I am using the GIZA++ for aligning word from the bitexts from the Europarl corpus.
Before i train the alignment model using GIZA++
, i need to use the mkcls script to making classes that is necessary for Hidden Markov Model algorithm as such:
mkcls -n10 -pcorp.tok.low.src -Vcorp.tok.low.src.vcb.classes
I have tried it with a small size 1000 lines corpus and it works properly and completed in a few minutes. Now i'm trying it on corpus with 1,500,000 lines and it's taking up 100% of one of the my CPU (Six-Core AMD Opteron(tm) Processor 2431 × 12)
Before making the classes, i have taken the necessary step to tokenize, lower all upper cases and filter out lines with more than 40 words.

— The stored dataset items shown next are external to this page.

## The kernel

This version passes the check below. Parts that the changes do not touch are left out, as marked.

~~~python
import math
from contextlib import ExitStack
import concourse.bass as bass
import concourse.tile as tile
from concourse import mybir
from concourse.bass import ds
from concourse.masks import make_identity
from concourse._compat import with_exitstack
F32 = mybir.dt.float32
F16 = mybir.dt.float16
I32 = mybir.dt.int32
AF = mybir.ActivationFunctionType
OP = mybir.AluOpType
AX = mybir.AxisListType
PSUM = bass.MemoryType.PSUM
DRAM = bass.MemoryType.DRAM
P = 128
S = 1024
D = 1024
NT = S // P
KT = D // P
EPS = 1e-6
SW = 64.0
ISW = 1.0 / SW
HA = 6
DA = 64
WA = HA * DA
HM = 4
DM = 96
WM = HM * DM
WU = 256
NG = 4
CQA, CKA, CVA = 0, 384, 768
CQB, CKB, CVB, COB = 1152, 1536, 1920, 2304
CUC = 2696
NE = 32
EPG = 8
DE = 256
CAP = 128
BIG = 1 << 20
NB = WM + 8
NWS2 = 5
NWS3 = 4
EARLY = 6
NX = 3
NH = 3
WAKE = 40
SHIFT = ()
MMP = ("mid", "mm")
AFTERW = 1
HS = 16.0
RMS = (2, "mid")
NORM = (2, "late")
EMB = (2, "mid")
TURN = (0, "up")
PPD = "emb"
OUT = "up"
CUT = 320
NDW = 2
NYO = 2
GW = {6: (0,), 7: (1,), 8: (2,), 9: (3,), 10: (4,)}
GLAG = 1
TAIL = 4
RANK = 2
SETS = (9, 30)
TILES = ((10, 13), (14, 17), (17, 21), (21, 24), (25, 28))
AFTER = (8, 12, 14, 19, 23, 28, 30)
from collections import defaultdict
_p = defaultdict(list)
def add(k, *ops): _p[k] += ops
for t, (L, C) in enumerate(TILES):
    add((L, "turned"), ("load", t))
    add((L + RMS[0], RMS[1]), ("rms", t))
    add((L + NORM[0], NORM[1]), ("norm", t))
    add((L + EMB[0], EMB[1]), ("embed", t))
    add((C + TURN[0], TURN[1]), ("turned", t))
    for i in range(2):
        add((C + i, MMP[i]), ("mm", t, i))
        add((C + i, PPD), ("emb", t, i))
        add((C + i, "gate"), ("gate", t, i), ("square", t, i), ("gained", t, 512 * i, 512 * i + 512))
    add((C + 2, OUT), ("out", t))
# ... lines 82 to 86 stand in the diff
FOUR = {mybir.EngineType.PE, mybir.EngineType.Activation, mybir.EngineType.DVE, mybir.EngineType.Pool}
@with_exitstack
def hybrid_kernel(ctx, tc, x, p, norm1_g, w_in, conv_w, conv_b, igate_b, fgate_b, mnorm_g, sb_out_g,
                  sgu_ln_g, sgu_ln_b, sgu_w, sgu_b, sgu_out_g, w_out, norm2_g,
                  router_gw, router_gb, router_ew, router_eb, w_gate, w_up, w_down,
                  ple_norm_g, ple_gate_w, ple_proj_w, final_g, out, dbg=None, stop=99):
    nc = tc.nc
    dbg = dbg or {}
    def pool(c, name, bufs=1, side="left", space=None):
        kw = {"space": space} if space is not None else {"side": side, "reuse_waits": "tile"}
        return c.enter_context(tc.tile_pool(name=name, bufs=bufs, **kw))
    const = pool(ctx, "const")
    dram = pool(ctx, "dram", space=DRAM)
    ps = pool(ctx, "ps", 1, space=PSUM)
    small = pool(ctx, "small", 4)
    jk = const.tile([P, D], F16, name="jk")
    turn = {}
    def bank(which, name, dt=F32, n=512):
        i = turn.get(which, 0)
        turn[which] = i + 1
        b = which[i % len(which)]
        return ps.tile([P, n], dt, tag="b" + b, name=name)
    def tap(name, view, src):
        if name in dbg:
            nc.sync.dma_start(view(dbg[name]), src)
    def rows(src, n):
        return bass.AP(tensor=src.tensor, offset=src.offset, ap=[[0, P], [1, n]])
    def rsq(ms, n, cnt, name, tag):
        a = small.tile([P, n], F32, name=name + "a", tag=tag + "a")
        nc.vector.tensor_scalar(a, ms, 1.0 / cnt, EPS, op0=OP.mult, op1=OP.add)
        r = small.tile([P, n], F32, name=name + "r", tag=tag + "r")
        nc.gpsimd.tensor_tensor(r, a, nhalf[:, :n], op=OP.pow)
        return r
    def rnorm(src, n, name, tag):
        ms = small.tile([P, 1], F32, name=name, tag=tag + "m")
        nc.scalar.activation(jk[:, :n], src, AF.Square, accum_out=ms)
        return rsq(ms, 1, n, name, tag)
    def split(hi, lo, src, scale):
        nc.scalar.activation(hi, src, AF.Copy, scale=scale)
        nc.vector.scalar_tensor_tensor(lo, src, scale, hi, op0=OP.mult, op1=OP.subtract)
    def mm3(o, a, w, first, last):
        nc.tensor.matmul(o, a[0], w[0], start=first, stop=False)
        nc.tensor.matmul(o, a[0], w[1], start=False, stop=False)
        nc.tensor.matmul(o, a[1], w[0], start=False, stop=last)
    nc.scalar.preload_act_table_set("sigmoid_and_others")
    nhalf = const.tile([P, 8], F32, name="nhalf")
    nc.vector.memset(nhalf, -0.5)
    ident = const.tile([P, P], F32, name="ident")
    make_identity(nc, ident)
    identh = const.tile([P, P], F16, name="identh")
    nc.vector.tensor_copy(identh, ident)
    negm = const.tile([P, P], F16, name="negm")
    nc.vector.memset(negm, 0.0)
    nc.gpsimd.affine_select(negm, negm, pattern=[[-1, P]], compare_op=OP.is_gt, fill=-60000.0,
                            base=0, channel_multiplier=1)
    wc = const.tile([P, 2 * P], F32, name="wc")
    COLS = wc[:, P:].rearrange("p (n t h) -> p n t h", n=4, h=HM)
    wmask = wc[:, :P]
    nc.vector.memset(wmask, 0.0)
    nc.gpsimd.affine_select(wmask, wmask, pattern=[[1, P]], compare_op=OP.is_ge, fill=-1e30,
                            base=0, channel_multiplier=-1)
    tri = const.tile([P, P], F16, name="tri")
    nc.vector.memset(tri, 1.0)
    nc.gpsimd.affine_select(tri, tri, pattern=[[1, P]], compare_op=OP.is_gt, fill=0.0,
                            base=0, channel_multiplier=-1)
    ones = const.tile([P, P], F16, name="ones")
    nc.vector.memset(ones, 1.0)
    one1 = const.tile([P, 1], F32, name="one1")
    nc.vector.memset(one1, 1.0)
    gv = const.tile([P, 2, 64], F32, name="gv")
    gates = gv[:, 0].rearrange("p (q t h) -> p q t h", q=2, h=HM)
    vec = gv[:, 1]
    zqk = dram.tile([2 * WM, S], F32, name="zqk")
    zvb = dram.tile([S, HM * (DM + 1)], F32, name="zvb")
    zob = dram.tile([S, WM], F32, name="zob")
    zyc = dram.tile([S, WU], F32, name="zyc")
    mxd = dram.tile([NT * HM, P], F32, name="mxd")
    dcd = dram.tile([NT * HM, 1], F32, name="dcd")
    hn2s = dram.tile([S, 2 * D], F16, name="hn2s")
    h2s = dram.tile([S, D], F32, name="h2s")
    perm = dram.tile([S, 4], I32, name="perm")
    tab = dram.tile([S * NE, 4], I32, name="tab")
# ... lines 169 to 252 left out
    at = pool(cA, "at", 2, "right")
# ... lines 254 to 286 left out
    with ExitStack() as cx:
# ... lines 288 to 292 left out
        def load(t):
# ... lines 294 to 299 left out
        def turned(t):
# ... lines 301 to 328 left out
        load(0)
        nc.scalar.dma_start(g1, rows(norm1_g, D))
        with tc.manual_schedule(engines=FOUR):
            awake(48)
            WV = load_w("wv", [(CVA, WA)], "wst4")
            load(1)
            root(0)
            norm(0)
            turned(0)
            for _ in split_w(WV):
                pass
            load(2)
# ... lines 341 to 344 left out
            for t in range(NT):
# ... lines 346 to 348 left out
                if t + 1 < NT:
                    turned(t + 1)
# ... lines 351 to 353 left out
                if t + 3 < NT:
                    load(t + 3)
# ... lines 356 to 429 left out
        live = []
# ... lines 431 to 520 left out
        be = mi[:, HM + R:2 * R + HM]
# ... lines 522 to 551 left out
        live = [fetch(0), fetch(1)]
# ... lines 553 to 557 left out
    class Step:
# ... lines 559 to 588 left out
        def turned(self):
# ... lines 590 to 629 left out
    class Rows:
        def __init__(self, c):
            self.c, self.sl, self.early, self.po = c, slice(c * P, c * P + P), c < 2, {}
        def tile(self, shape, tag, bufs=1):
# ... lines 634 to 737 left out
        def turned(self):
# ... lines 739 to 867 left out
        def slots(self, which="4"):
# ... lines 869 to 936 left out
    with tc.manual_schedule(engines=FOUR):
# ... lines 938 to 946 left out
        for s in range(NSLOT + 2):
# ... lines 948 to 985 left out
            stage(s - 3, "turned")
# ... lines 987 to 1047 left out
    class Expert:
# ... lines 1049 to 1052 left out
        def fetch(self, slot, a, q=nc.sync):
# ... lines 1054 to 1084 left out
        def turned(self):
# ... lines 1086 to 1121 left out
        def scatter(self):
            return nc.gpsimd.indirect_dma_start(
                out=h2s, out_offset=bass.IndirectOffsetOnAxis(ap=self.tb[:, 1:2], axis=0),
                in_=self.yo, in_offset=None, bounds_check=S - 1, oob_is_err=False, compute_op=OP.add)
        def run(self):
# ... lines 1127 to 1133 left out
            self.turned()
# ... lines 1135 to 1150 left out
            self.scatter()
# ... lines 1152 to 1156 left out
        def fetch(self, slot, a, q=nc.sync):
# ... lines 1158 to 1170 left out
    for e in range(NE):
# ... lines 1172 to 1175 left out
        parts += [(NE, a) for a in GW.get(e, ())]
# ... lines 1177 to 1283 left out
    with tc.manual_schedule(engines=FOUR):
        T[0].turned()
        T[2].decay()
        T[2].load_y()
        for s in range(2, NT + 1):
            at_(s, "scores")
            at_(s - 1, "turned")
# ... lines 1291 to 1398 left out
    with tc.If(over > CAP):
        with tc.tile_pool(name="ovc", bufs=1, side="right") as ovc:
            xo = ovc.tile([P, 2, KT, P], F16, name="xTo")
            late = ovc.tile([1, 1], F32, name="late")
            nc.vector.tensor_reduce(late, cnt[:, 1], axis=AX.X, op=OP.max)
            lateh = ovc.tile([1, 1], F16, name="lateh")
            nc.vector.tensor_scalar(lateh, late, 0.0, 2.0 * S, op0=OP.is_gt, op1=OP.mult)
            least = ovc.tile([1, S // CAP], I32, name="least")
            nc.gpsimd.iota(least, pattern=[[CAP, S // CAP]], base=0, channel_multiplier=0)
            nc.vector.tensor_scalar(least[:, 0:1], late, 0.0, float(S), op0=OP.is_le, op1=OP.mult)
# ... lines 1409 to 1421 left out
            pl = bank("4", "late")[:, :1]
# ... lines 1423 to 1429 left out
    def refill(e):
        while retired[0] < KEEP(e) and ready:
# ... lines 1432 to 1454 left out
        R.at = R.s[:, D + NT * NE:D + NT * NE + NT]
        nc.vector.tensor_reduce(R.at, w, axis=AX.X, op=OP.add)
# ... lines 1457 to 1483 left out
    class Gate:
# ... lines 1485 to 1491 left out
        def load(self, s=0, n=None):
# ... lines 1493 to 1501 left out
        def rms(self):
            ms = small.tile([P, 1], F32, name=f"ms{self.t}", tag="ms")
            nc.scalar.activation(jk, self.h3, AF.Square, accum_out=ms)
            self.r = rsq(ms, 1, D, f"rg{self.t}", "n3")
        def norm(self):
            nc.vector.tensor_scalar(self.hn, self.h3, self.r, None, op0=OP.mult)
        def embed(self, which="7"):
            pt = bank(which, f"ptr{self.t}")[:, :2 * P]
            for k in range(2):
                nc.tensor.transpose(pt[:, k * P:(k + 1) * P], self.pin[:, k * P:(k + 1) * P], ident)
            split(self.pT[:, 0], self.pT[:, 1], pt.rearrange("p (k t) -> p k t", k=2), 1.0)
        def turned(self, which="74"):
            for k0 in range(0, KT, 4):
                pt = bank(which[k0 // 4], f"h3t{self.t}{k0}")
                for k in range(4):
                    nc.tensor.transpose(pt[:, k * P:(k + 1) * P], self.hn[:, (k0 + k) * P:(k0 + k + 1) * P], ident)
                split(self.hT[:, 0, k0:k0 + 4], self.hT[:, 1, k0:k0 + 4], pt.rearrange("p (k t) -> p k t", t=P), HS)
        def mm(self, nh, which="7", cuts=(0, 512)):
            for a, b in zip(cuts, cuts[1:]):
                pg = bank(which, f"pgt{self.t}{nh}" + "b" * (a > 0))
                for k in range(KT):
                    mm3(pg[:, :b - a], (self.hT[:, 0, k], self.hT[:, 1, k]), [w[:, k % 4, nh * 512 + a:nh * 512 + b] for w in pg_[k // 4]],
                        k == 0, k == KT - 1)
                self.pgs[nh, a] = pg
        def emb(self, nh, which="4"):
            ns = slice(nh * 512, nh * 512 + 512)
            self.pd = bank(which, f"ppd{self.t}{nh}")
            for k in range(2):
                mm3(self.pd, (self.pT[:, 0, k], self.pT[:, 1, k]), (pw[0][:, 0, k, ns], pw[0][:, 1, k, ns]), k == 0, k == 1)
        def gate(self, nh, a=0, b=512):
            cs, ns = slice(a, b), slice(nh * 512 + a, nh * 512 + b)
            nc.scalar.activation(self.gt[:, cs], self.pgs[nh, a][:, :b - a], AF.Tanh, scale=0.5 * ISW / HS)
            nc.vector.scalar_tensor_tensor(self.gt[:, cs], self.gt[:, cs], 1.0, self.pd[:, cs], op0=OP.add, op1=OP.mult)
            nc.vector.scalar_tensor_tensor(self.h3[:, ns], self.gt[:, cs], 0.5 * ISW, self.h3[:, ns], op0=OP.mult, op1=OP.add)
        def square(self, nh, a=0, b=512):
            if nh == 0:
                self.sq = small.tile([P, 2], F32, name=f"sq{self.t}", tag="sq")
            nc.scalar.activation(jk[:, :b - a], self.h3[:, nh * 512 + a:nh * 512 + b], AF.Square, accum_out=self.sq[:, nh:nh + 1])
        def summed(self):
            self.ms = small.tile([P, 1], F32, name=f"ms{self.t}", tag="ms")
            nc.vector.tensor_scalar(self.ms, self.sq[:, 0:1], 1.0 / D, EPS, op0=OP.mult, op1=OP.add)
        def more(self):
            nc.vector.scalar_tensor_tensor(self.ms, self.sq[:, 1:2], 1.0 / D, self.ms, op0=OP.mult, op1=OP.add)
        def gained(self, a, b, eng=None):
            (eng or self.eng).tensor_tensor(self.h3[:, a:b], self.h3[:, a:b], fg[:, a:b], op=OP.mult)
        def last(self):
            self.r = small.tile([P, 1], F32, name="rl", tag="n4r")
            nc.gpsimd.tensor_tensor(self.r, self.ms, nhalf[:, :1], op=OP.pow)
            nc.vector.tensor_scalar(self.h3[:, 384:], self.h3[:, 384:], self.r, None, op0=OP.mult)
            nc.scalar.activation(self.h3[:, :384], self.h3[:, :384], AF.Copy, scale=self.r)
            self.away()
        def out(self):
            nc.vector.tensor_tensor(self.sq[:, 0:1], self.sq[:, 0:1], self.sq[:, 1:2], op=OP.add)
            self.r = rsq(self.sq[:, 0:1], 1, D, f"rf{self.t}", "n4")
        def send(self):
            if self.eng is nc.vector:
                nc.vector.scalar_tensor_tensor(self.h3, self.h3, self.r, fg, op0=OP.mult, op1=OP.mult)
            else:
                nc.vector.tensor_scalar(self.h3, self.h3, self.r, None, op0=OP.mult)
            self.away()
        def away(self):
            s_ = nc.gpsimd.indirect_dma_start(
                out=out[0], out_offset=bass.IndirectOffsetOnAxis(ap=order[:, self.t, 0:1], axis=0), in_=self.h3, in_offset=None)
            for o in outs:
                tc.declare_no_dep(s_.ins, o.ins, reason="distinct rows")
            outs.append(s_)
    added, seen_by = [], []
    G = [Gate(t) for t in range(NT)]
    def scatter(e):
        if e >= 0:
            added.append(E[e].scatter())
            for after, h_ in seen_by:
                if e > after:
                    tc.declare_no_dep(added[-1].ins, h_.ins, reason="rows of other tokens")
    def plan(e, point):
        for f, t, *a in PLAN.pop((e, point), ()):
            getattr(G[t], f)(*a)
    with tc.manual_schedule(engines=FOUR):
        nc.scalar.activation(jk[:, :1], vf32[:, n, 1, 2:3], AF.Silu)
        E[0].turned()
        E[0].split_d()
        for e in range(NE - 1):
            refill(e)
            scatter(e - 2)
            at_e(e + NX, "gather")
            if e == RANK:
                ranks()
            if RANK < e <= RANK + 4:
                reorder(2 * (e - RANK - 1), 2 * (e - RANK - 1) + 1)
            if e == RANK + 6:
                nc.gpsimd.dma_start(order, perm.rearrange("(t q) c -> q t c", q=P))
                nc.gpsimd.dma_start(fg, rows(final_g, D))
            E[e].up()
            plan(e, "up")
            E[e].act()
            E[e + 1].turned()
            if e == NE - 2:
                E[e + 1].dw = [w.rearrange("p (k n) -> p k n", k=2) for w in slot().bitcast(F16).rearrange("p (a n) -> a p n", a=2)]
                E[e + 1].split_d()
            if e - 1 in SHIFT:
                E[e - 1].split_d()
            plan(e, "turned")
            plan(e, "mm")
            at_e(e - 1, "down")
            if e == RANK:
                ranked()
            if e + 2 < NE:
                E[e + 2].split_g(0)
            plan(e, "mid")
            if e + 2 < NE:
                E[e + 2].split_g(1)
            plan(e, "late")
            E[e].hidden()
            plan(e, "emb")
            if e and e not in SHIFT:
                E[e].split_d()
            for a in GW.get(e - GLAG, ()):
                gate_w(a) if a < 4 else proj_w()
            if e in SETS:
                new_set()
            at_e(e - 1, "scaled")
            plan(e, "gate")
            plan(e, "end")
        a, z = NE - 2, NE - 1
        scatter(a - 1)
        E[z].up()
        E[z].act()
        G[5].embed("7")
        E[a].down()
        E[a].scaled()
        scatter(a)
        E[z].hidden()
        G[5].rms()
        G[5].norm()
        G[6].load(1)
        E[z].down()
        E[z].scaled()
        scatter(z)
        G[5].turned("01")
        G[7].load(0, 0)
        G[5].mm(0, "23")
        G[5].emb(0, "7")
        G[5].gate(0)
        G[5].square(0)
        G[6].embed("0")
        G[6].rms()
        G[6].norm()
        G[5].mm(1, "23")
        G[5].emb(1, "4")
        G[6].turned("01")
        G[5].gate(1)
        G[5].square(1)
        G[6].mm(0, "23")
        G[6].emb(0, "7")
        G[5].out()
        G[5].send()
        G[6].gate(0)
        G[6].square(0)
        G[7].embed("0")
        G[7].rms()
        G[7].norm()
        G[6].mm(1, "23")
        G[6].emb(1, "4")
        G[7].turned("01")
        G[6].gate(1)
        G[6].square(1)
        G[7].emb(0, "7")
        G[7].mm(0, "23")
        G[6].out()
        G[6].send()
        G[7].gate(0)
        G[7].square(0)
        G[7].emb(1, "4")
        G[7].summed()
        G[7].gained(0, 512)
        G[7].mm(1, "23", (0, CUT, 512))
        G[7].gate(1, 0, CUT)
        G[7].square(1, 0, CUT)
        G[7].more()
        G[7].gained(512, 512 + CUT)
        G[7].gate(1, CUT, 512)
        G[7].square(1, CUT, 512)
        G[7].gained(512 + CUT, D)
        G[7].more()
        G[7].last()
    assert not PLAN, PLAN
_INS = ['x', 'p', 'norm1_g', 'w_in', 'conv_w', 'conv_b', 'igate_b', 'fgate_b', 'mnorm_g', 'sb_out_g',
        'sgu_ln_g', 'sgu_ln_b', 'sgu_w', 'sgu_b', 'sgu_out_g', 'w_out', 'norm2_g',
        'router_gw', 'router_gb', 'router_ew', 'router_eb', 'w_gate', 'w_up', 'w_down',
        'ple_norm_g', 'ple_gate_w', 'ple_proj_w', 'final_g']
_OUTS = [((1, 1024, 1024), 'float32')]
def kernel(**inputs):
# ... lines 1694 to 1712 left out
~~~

Does anyone have similar experience on the mkcls
for GIZA++? How is it solved? If anyone had done the same on the Europarl corpus, how long did it take you to run the mkcls
?
Because the
mkcls
script forMOSES
andGIZA++
isn't parallelized, and the number of sentences and words in the 1.5 million words in Europarl corpus, it takes around 1-2 hours to make the vocabulary classes.the other pre-GIZA++ processing steps (viz.
plain2snt
,snt2cooc
) takes much much lesser time and processing power.